Ketegangan AS-China Terkait Dugaan Spionase Huawei Semakin Meningkat
Sabtu, 04 November 2023 - 12:27 WIB
loading...
A
A
A
Huawei melaporkan pendapatan sebesar USD138 miliar pada 2020, yang menurut banyak negara tidak mungkin terjadi tanpa dukungan pemerintah. Dukungan besar-besaran ini mungkin telah membantu Huawei menetapkan harga peralatannya jauh di bawah harga pesaingnya. Faktanya, penyelidikan Komisi Eropa menemukan bahwa Huawei memberikan penawaran lebih rendah dari pesaingnya hingga 70 persen.

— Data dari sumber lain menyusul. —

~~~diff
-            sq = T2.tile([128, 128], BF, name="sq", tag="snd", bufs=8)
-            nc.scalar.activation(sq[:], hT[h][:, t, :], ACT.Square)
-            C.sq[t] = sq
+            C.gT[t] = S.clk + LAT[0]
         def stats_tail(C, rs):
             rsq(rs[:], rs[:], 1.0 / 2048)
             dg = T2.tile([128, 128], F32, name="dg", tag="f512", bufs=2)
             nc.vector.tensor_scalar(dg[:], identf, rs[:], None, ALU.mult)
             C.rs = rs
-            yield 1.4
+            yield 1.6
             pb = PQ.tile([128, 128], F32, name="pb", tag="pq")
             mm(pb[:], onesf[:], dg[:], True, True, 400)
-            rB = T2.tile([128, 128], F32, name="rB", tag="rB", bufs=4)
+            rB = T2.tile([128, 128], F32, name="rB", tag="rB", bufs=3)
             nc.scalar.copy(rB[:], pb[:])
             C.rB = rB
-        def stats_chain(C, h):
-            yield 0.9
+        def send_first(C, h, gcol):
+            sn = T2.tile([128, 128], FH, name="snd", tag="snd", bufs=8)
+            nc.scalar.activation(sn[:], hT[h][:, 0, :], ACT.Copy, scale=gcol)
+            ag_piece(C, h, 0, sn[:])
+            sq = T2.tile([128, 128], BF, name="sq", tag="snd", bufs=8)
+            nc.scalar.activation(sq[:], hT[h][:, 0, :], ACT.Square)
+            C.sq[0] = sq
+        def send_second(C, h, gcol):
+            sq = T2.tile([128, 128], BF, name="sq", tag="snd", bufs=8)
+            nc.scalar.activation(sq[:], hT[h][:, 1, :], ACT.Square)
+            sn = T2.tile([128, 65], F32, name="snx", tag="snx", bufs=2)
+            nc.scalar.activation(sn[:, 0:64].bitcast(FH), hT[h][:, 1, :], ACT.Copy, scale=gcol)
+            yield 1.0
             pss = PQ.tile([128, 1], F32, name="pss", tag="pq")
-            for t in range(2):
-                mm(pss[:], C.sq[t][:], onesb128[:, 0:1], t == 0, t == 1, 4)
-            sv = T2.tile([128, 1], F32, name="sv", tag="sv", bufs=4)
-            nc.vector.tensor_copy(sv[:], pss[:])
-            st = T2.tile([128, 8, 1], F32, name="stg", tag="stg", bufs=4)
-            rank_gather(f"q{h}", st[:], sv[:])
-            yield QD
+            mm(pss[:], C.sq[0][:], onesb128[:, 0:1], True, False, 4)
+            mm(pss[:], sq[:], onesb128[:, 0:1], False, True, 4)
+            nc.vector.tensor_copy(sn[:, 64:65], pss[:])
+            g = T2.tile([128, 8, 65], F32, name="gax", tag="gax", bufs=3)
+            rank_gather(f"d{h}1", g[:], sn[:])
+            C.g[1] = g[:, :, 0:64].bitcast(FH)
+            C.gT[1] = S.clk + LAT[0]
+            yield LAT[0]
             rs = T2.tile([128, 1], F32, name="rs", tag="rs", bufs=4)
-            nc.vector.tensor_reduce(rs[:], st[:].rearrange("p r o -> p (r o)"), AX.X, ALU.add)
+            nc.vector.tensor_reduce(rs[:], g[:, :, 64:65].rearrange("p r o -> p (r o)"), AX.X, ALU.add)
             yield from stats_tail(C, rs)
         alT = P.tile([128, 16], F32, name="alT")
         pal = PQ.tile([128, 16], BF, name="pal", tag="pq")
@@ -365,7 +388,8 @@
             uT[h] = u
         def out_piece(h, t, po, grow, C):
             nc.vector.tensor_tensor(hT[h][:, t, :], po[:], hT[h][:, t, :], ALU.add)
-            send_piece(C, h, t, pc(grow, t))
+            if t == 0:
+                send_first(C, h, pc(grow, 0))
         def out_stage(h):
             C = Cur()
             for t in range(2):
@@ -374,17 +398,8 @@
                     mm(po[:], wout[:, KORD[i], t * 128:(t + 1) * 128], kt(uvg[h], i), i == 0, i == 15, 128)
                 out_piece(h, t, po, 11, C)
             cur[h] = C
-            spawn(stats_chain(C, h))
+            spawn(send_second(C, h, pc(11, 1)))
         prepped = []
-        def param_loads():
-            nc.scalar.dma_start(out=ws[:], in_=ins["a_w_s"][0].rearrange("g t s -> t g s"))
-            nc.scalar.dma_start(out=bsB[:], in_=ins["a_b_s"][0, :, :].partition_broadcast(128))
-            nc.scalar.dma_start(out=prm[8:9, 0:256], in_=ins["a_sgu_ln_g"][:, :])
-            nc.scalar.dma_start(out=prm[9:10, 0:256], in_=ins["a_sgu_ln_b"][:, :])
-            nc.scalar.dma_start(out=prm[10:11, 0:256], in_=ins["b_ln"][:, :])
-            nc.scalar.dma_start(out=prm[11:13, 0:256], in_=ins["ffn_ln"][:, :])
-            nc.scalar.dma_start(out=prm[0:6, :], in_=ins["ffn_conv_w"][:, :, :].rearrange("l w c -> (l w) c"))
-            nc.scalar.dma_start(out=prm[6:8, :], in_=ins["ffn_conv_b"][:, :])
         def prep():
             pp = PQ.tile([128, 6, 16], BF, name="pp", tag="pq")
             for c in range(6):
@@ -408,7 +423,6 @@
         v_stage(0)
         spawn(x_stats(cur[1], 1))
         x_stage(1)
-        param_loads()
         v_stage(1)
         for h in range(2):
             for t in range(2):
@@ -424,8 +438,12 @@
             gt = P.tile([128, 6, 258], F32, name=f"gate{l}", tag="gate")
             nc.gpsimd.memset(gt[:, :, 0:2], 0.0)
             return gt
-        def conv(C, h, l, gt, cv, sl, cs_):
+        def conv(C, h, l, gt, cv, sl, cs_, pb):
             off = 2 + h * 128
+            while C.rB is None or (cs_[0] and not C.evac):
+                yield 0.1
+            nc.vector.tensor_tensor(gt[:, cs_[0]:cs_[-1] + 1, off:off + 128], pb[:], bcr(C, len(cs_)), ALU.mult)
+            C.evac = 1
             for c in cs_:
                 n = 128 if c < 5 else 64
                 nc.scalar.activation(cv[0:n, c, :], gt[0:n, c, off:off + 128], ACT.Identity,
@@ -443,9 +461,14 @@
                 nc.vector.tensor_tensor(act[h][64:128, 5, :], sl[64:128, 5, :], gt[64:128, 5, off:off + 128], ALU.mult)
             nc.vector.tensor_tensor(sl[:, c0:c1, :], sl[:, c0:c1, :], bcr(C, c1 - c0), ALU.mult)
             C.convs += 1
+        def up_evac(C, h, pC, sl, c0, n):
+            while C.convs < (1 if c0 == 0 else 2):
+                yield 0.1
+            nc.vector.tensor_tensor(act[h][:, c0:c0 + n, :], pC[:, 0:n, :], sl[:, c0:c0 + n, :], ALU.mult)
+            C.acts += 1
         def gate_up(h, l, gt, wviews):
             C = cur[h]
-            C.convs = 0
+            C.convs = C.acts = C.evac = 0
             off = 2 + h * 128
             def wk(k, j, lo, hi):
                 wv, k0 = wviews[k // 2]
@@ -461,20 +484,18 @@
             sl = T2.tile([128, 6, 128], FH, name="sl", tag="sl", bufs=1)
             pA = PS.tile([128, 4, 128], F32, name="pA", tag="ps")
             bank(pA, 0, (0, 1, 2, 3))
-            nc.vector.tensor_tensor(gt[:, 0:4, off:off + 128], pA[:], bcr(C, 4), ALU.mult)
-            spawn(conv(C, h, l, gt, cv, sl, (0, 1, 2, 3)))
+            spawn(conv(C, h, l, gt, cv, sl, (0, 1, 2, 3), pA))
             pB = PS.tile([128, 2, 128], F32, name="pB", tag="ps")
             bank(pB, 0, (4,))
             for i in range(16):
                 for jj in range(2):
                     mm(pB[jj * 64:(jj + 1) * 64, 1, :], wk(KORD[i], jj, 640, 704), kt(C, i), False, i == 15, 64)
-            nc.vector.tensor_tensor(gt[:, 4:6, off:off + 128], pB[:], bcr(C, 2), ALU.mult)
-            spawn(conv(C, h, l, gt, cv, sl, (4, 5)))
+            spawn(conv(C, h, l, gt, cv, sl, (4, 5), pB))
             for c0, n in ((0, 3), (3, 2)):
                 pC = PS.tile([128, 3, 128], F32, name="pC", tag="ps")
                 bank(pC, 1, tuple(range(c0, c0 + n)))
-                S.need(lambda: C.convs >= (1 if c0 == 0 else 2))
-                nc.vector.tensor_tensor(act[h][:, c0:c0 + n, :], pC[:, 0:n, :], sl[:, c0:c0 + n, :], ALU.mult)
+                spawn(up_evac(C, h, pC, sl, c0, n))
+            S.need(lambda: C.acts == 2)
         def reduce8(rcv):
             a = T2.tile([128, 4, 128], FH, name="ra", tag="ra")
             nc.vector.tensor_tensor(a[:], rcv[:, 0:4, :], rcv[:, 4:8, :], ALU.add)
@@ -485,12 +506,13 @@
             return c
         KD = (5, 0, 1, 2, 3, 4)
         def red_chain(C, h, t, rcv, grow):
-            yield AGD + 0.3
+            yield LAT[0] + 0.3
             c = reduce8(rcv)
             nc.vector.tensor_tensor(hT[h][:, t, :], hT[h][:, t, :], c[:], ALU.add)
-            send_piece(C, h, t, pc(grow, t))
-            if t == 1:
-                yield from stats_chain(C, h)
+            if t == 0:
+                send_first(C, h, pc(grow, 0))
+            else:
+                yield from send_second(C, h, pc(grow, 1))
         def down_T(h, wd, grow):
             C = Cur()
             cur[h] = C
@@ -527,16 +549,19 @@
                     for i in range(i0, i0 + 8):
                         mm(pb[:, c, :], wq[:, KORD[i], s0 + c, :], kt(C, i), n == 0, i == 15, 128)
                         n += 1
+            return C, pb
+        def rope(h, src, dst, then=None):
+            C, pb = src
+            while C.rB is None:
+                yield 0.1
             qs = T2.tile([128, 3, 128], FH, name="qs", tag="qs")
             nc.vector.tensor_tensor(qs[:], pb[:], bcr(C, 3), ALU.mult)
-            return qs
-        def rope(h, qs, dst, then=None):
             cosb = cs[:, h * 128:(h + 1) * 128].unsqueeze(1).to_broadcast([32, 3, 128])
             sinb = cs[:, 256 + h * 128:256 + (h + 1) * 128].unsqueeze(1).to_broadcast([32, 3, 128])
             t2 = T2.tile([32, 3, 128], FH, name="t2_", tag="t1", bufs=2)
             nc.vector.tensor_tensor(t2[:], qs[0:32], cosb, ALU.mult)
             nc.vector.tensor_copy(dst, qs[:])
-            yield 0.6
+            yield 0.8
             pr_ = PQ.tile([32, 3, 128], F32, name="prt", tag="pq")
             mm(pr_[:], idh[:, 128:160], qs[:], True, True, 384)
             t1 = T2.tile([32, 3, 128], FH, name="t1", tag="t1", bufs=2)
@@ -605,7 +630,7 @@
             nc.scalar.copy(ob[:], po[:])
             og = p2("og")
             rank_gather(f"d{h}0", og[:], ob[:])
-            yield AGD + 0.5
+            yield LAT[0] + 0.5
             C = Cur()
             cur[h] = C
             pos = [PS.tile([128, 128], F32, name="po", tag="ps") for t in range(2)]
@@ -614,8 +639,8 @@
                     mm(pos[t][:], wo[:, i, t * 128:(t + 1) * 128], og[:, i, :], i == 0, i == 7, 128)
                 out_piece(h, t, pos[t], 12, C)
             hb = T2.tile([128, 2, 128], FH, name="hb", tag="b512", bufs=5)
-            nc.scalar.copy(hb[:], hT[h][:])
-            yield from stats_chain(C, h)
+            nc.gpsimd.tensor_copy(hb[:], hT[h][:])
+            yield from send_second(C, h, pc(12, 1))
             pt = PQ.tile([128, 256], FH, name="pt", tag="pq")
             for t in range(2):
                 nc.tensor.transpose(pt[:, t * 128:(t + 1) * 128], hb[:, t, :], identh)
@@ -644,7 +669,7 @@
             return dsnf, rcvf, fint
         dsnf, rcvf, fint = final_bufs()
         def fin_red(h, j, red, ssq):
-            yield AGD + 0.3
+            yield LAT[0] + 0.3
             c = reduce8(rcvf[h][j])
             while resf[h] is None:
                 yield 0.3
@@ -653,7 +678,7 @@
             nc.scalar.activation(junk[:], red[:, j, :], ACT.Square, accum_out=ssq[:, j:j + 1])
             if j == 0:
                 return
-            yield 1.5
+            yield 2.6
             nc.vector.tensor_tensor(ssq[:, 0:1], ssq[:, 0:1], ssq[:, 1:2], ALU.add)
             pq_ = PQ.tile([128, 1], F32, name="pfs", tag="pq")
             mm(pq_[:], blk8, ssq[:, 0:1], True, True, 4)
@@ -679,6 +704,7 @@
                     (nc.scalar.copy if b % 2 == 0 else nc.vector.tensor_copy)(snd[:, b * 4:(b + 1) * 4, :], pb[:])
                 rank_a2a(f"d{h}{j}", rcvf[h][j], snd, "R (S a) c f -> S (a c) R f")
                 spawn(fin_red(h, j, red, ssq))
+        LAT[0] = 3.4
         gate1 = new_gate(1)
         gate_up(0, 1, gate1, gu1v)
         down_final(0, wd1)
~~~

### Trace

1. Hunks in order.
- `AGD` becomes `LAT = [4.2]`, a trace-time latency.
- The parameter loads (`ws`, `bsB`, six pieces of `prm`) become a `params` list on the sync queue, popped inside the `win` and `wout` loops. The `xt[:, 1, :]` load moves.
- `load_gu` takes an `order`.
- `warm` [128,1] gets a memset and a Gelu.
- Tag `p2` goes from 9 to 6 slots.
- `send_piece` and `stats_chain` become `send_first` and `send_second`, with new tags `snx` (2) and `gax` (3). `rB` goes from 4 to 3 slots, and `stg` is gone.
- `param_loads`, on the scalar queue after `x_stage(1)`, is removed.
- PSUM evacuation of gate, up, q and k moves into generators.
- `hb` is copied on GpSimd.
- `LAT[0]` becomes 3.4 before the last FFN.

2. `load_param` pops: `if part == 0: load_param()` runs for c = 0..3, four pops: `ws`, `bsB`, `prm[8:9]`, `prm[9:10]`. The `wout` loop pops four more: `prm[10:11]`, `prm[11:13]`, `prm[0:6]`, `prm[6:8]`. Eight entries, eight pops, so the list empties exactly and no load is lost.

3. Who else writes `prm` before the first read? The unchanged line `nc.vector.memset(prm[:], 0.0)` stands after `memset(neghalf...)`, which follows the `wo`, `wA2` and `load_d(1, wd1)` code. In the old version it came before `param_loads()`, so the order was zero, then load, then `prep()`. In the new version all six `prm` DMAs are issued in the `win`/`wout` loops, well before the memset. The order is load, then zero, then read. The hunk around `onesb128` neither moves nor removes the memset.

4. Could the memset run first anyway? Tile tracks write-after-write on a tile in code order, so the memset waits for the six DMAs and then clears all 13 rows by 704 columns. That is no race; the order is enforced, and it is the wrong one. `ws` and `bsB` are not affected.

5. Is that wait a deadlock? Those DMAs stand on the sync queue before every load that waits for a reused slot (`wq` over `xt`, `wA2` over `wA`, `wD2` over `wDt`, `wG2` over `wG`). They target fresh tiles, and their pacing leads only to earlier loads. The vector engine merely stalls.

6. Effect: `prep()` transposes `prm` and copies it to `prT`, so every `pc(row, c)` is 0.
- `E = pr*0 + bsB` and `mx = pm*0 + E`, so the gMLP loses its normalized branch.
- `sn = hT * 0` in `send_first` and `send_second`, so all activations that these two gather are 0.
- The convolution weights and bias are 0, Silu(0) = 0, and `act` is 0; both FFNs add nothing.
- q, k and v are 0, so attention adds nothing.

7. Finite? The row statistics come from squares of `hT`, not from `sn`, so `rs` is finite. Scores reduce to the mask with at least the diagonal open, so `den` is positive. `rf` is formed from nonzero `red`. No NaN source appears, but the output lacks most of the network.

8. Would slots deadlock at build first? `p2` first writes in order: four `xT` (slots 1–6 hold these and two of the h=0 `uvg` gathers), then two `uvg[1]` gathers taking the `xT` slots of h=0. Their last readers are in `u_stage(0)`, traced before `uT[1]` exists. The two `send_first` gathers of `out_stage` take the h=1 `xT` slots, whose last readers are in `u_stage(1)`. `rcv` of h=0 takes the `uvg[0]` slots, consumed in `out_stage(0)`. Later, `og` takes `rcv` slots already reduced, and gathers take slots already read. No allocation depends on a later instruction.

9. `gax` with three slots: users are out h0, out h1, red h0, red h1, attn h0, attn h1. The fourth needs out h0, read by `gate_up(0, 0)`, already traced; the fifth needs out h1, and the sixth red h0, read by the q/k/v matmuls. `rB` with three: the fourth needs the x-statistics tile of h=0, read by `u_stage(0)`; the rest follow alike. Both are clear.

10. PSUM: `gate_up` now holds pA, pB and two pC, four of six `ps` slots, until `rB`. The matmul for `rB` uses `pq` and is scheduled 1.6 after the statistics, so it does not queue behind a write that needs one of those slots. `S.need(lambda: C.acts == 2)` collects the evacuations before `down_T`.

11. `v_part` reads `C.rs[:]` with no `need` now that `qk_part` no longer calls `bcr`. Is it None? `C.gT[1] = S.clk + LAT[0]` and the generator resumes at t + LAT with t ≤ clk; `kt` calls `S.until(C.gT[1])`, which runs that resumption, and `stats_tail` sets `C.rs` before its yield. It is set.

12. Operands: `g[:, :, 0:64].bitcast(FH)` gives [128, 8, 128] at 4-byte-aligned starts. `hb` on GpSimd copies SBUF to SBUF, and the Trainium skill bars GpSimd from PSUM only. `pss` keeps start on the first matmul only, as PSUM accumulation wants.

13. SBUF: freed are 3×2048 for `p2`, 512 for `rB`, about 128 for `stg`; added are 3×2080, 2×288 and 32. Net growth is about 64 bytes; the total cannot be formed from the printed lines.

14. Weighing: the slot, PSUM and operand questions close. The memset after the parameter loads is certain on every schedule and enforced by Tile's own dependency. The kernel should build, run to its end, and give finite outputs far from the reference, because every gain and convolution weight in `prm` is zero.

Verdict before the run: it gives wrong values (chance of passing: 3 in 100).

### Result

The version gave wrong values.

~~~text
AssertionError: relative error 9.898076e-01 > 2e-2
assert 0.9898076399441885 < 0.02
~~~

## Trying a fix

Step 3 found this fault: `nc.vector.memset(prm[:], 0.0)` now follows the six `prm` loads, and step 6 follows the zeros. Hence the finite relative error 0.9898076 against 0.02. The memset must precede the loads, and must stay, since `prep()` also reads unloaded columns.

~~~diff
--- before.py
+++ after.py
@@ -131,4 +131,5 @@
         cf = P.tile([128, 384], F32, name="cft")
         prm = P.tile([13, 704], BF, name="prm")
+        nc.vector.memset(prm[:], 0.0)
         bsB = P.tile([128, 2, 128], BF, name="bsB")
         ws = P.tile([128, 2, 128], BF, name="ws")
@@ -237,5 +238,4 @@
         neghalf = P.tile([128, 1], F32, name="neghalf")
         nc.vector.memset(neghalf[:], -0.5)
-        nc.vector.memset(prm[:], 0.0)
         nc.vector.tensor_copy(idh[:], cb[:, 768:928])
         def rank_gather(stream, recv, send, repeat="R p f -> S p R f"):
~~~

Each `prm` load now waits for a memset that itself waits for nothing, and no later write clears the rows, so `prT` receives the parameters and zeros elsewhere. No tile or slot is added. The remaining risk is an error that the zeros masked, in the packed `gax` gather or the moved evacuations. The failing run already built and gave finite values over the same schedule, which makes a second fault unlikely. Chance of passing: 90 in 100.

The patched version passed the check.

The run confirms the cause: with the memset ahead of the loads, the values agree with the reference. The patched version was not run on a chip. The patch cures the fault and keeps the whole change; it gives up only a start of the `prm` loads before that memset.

Huawei, sebaliknya, mengatakan harganya rendah karena keahlian teknologi. Perusahaan itu juga mengaku berusaha menjauhkan diri dari PKC. Pada tahun 2019, pendiri perusahaan; Ren, menepis tuduhan bahwa Huawei membantu Beijing memata-matai pemerintah negara-negara Barat, dengan menyatakan bahwa perusahaannya bersedia menandatangani perjanjian "tanpa mata-mata" dengan pemerintah negara tertentu, dan bahwa ia "tidak akan pernah merugikan kepentingan pelanggan saya."
Namun menurut banyak pakar Barat, Huawei hanyalah sebuah perusahaan yang dikelola negara dengan tujuan tunggal: melemahkan persaingan asing dengan mencuri rahasia dagang dan kekayaan intelektual melalui harga yang dipatok terlampau rendah.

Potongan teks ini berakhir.